◆ What is required: For the records that follow, say how many lines have the word "activation" in them. Write the number and nothing more.

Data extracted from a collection
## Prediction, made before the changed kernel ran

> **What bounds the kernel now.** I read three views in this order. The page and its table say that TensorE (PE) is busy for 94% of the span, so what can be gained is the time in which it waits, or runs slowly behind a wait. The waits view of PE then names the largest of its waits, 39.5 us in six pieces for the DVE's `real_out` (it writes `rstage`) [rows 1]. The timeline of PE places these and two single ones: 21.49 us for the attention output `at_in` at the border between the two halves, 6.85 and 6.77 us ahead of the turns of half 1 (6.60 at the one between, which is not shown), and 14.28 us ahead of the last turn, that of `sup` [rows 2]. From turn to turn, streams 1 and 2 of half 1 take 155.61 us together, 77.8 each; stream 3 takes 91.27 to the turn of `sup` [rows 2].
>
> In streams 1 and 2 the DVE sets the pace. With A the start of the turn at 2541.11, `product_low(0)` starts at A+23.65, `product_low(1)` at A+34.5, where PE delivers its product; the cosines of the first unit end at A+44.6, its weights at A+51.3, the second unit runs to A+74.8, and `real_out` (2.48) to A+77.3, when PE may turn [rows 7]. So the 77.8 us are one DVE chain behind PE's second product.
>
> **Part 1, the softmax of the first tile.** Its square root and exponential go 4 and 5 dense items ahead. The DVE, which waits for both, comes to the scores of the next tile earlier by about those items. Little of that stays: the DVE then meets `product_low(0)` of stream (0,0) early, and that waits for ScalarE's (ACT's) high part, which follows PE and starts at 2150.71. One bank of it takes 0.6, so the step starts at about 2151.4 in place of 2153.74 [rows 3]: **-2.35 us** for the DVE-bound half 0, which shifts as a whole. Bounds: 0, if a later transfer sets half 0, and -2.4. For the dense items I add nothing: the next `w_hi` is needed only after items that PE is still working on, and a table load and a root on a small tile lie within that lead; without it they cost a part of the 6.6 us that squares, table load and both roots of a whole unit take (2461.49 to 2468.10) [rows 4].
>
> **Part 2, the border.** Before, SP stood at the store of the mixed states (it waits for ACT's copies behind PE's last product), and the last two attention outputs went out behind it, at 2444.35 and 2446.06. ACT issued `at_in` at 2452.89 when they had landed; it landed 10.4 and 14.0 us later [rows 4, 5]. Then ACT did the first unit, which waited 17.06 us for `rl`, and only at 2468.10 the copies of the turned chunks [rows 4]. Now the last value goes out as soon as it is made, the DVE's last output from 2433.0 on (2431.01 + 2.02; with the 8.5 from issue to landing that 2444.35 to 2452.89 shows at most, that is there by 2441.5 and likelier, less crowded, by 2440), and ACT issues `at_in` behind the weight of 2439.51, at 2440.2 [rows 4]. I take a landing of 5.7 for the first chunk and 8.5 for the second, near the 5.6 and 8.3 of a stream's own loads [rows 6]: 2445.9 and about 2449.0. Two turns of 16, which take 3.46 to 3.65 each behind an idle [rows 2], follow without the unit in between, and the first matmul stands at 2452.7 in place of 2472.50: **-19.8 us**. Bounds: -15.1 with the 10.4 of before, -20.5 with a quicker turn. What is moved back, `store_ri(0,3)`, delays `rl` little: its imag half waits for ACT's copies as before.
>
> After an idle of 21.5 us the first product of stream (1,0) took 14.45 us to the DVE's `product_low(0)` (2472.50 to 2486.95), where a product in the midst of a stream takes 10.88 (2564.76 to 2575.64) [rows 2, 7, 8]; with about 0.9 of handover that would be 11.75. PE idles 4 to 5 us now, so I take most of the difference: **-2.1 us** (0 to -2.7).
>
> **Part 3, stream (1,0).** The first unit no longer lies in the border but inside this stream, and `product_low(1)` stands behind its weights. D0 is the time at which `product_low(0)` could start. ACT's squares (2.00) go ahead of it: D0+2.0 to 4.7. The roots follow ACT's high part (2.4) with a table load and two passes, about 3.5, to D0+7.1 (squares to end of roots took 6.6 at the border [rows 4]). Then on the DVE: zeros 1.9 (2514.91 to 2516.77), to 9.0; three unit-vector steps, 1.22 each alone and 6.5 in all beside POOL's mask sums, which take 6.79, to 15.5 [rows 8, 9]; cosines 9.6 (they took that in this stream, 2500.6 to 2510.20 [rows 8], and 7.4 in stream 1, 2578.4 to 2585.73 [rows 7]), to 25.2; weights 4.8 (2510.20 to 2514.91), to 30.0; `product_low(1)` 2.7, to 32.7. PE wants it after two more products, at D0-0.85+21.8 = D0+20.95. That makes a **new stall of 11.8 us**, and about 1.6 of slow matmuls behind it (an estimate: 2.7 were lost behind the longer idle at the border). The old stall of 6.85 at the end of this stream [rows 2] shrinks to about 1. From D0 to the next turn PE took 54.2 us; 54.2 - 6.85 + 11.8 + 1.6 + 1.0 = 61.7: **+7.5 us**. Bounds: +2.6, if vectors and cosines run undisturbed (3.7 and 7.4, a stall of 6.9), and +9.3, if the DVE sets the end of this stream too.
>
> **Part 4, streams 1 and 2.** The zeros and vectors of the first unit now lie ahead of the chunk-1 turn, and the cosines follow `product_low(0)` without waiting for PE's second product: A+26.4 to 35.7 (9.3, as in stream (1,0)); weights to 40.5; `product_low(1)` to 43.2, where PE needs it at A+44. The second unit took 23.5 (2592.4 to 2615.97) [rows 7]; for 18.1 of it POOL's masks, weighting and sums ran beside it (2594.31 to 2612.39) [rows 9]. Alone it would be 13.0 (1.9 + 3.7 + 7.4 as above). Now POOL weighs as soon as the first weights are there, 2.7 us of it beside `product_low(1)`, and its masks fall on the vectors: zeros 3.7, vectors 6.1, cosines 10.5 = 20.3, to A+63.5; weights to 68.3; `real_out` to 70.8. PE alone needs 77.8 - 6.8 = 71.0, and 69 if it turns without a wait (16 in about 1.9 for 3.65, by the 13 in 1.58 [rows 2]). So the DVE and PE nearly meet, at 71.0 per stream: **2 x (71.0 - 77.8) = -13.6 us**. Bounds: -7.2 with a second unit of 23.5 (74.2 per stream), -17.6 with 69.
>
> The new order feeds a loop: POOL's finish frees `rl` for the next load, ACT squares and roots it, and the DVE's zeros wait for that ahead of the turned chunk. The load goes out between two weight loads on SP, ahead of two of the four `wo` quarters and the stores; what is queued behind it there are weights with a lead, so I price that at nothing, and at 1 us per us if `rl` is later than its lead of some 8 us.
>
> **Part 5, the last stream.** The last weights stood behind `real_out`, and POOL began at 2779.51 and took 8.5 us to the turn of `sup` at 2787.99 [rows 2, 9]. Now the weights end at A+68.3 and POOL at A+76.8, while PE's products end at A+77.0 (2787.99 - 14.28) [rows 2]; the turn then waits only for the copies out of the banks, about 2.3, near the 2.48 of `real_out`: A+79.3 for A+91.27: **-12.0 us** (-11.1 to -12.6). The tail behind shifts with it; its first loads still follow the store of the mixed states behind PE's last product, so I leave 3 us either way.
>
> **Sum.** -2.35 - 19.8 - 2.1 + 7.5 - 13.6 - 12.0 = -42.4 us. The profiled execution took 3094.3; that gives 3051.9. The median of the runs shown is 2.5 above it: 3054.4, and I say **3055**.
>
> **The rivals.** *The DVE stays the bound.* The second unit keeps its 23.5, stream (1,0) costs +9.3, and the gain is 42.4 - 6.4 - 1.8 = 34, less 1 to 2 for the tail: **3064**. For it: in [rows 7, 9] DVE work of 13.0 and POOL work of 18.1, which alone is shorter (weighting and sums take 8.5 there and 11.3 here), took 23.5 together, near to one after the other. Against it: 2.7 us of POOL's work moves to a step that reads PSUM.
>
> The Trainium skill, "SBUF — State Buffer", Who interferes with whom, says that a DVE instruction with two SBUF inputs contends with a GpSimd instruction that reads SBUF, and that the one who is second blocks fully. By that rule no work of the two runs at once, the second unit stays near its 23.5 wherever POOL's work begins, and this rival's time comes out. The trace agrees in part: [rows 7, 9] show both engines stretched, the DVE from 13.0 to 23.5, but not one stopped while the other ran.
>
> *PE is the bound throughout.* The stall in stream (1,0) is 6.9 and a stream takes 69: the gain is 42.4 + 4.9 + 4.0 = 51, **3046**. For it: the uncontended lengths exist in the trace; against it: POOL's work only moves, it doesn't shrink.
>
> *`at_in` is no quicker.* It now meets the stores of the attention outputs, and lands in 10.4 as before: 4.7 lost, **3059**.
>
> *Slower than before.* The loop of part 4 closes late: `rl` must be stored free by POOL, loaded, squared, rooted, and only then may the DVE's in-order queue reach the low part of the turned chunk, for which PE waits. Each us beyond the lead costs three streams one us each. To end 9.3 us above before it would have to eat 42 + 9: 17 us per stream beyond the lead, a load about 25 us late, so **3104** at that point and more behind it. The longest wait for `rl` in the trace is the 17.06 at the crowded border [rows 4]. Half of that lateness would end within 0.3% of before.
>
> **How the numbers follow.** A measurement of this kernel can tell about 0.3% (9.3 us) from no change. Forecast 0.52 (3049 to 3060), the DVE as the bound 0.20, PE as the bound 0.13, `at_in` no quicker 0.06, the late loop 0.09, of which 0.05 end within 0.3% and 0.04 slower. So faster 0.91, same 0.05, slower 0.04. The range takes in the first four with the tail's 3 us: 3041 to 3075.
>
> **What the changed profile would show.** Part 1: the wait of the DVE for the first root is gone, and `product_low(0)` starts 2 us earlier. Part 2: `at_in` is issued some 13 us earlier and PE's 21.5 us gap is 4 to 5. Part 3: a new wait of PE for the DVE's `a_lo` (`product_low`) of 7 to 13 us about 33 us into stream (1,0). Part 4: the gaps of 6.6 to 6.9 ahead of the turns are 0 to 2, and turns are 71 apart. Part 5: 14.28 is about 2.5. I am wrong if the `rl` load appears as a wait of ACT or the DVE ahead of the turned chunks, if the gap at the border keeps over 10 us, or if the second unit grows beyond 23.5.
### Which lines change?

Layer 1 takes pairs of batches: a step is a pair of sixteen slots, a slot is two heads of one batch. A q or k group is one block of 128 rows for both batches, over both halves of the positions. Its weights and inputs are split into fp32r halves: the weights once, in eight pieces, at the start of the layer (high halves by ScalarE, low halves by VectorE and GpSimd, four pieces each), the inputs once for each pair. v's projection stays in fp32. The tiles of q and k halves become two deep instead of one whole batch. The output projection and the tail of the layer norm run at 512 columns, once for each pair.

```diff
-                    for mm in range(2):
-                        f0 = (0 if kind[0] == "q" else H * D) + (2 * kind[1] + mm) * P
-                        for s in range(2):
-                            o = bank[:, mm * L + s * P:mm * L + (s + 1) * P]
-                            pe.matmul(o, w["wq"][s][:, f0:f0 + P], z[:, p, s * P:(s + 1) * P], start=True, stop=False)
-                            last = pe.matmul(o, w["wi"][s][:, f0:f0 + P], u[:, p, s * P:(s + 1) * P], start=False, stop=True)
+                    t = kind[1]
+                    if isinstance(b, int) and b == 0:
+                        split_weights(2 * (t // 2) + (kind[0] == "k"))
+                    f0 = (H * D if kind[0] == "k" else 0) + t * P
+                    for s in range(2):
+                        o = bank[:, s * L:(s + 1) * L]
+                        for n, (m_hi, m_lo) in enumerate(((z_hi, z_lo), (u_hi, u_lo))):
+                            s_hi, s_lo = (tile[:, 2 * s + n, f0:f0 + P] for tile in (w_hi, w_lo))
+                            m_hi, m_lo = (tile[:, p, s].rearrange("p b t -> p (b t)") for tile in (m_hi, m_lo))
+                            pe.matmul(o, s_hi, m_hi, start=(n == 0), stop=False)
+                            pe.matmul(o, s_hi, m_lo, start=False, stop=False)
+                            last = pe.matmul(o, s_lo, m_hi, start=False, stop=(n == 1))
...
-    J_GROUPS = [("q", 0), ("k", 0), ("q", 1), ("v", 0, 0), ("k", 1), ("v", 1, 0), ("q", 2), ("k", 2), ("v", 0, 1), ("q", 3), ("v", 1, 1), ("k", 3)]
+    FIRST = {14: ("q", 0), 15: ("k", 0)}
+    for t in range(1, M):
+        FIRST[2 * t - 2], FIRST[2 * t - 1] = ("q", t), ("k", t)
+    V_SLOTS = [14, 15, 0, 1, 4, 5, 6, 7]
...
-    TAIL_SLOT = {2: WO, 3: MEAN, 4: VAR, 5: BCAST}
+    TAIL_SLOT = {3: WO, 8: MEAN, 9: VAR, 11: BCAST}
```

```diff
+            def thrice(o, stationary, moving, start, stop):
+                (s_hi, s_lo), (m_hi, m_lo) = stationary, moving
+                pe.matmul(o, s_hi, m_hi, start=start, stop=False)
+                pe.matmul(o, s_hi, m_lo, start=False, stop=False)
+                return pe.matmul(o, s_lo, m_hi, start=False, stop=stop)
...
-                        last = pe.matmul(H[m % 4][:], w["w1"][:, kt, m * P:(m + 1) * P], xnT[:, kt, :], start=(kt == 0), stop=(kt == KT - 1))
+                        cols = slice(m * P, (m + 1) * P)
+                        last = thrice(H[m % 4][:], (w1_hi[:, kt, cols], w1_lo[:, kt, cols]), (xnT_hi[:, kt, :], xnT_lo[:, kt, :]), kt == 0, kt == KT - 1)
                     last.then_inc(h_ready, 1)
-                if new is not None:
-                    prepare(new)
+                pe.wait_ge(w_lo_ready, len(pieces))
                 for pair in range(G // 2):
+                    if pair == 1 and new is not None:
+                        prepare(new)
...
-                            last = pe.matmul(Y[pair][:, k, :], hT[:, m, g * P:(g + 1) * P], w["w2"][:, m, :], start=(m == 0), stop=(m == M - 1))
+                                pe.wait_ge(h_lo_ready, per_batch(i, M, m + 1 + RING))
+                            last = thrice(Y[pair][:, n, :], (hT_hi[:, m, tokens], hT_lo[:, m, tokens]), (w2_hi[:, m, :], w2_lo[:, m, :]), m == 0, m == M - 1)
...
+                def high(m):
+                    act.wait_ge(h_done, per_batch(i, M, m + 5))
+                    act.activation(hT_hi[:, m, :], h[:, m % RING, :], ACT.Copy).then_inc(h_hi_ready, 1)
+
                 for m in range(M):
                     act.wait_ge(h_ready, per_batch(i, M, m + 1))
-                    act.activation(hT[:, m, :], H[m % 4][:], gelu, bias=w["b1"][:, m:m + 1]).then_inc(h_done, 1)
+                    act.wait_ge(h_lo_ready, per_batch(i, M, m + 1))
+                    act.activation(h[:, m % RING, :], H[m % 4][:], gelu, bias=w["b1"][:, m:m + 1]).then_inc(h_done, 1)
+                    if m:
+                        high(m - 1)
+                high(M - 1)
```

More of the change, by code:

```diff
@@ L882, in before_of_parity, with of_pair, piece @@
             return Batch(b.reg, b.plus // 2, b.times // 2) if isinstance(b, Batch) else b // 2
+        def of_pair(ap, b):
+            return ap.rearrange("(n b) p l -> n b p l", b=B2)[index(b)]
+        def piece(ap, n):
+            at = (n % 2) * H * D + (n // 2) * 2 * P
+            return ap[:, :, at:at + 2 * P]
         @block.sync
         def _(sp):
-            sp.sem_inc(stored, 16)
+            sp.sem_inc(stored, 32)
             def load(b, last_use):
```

◆ Solved problem: 3